Items listed in a dataset:
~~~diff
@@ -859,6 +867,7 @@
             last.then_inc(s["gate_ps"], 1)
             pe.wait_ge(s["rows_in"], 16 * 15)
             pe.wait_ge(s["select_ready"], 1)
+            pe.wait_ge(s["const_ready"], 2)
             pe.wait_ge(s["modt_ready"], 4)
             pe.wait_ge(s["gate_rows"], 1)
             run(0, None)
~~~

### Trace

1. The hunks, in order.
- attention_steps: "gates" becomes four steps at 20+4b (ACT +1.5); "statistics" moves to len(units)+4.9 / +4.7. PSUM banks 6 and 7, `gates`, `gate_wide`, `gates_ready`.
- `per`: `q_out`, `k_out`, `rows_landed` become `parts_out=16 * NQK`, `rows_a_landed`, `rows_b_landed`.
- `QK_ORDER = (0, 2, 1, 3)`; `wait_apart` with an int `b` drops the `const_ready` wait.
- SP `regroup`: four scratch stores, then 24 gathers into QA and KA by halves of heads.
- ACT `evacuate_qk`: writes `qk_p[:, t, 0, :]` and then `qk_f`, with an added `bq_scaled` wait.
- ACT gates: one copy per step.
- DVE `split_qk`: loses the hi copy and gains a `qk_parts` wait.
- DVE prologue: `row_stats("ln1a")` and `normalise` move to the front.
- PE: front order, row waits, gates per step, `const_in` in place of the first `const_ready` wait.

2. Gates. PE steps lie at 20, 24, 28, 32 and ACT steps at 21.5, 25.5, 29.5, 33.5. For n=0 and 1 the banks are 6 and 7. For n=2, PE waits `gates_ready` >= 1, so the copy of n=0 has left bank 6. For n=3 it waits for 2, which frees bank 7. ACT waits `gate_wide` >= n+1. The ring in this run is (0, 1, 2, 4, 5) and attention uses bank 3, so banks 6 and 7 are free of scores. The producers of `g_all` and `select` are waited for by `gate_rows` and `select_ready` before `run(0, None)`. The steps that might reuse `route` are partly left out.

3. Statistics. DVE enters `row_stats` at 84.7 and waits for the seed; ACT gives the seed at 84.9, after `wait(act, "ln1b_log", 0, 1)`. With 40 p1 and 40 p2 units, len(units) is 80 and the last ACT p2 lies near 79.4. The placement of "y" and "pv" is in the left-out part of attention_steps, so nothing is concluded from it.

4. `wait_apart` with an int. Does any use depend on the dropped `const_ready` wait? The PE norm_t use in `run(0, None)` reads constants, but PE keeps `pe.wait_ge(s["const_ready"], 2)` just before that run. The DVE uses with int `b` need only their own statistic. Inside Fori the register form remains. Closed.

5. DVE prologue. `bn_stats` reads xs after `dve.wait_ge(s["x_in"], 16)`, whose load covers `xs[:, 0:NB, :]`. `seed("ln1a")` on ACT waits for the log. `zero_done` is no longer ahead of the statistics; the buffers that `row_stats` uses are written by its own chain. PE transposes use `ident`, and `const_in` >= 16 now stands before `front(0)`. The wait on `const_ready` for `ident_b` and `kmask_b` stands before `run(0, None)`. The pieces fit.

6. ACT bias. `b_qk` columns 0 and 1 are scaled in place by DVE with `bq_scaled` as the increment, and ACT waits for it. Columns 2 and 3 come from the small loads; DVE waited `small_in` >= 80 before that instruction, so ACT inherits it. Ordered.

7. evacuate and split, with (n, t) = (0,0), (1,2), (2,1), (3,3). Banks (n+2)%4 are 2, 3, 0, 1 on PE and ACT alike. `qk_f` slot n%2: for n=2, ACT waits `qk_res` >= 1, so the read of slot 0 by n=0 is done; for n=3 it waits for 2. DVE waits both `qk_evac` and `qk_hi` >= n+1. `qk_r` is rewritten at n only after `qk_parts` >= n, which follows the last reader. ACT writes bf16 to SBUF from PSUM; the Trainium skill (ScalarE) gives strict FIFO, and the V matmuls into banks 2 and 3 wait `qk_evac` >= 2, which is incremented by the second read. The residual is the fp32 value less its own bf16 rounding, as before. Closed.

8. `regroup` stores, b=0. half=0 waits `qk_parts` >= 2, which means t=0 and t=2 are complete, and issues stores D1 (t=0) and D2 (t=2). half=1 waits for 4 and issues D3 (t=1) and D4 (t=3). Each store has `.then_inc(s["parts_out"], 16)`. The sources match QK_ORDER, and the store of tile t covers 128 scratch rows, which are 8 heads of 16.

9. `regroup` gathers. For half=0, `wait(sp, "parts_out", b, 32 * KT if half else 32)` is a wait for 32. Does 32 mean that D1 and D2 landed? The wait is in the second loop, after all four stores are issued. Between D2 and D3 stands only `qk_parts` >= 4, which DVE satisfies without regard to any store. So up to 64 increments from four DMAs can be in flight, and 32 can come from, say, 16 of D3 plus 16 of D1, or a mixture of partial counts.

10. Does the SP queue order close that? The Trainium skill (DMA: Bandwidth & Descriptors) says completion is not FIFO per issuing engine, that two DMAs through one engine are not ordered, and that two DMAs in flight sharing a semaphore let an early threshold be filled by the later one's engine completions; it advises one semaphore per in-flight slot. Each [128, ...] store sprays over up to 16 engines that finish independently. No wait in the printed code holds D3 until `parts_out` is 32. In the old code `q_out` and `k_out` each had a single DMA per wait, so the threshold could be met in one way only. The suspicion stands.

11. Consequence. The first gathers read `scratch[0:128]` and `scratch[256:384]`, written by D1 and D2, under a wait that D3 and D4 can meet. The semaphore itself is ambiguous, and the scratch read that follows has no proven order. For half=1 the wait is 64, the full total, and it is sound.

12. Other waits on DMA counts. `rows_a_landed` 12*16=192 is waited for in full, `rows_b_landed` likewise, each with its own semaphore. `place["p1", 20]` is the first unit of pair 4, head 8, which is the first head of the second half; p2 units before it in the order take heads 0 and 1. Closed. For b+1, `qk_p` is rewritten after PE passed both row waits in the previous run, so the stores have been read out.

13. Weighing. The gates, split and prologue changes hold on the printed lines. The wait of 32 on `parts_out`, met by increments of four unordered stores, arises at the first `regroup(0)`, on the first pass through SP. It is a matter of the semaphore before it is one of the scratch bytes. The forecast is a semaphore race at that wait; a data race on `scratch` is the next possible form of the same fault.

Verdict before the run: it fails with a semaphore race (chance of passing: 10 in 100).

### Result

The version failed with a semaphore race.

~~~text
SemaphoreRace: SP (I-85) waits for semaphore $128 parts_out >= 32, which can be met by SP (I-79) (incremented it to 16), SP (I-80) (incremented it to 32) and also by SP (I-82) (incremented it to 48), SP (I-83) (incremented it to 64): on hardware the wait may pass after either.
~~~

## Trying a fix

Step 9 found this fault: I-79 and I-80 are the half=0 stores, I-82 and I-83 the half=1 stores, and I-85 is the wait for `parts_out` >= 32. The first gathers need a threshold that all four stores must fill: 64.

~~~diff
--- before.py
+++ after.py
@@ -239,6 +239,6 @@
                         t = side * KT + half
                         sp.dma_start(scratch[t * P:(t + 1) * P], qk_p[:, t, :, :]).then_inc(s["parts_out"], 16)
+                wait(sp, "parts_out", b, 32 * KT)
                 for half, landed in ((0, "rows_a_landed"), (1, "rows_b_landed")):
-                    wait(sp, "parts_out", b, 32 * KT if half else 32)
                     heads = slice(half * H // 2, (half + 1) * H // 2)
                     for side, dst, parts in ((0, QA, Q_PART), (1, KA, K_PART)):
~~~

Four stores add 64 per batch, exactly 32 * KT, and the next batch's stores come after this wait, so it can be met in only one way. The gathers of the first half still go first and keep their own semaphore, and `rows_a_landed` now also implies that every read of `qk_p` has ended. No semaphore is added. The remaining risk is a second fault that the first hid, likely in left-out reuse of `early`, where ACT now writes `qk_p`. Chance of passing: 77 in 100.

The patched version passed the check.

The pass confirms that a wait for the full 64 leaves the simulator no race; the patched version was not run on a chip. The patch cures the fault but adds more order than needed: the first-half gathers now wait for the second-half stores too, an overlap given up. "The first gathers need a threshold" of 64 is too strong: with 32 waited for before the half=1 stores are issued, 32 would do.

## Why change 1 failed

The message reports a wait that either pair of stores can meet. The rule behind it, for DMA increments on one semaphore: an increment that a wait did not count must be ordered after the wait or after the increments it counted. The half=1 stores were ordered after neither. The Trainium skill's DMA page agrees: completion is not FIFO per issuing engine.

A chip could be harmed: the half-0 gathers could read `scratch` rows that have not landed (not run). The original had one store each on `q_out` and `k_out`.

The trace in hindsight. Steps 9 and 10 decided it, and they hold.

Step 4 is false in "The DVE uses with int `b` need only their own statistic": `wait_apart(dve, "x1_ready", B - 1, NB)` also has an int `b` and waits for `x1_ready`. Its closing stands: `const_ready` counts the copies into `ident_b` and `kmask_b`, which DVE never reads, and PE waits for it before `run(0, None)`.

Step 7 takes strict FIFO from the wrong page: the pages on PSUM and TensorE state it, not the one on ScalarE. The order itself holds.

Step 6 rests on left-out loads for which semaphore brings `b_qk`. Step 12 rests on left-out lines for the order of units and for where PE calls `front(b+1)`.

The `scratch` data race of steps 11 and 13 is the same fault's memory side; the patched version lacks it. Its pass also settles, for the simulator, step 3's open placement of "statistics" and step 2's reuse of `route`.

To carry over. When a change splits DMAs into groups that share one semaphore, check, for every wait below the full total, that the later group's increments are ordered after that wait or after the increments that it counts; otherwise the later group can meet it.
...
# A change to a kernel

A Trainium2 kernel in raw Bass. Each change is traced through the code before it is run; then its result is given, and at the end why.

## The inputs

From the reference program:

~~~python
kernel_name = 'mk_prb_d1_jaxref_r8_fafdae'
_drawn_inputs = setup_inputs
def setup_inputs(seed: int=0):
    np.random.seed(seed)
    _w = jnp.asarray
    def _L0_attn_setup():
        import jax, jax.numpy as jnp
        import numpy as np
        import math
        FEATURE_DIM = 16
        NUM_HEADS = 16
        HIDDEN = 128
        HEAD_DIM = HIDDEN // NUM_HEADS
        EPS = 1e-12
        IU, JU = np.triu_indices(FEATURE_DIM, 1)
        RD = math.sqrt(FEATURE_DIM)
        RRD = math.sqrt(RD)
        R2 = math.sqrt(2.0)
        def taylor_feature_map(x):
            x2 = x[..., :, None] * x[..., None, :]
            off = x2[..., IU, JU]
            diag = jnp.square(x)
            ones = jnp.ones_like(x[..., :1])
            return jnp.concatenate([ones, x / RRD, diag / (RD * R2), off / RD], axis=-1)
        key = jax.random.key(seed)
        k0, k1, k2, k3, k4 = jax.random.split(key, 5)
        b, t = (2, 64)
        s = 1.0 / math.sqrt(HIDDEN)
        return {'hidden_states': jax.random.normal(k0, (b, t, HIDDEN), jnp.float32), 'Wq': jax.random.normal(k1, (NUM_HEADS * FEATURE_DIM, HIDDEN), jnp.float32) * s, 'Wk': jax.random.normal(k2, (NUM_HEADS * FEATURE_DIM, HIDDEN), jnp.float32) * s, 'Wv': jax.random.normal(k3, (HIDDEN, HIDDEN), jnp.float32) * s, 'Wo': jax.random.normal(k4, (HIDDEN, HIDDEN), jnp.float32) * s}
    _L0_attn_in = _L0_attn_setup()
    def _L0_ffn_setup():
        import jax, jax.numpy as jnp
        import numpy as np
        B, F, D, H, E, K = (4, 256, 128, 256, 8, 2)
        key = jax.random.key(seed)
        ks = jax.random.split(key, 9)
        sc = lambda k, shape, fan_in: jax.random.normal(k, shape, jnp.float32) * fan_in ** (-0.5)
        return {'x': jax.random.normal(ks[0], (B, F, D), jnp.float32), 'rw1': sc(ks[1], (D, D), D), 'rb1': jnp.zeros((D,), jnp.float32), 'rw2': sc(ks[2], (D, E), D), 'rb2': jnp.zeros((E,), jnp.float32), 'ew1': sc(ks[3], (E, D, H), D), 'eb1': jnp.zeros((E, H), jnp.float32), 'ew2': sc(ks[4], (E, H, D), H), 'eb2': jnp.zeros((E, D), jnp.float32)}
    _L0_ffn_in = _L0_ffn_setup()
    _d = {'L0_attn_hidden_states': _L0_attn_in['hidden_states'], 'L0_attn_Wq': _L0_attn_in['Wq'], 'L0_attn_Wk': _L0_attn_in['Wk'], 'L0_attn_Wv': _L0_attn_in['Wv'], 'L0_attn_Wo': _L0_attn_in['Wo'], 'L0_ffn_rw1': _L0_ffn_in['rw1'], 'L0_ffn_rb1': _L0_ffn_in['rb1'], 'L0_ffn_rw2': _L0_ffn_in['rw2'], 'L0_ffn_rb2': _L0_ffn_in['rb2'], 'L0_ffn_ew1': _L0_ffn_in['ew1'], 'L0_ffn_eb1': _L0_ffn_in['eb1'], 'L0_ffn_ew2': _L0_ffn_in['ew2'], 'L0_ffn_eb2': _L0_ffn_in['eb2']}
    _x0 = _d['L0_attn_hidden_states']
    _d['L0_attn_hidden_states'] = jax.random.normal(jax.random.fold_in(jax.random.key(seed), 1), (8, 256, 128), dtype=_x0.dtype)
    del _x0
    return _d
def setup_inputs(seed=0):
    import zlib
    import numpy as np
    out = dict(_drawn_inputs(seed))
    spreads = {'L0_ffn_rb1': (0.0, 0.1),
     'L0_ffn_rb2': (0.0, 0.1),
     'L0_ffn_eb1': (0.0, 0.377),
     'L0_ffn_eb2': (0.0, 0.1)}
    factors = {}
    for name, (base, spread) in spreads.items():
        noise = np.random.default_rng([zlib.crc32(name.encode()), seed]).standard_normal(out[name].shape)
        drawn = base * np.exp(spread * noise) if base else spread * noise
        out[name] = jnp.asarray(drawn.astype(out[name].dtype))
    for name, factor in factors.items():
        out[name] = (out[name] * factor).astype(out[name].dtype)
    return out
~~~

What the task asks:
Of the entries above, transcribe exactly those lines that fall between the line containing "Verdict before the" and the line containing "SemaphoreRace: SP (I-85)", together with those two lines.

Response for this exercise:
Verdict before the run: it fails with a semaphore race (chance of passing: 10 in 100).

### Result

The version failed with a semaphore race.

~~~text
SemaphoreRace: SP (I-85) waits for semaphore $128 parts_out >= 32, which can be met by SP (I-79) (incremented it to 16), SP (I-80) (incremented it to 32) and also by SP (I-82) (incremented it to 48), SP (I-83) (incremented it to 64): on hardware the wait may pass after either.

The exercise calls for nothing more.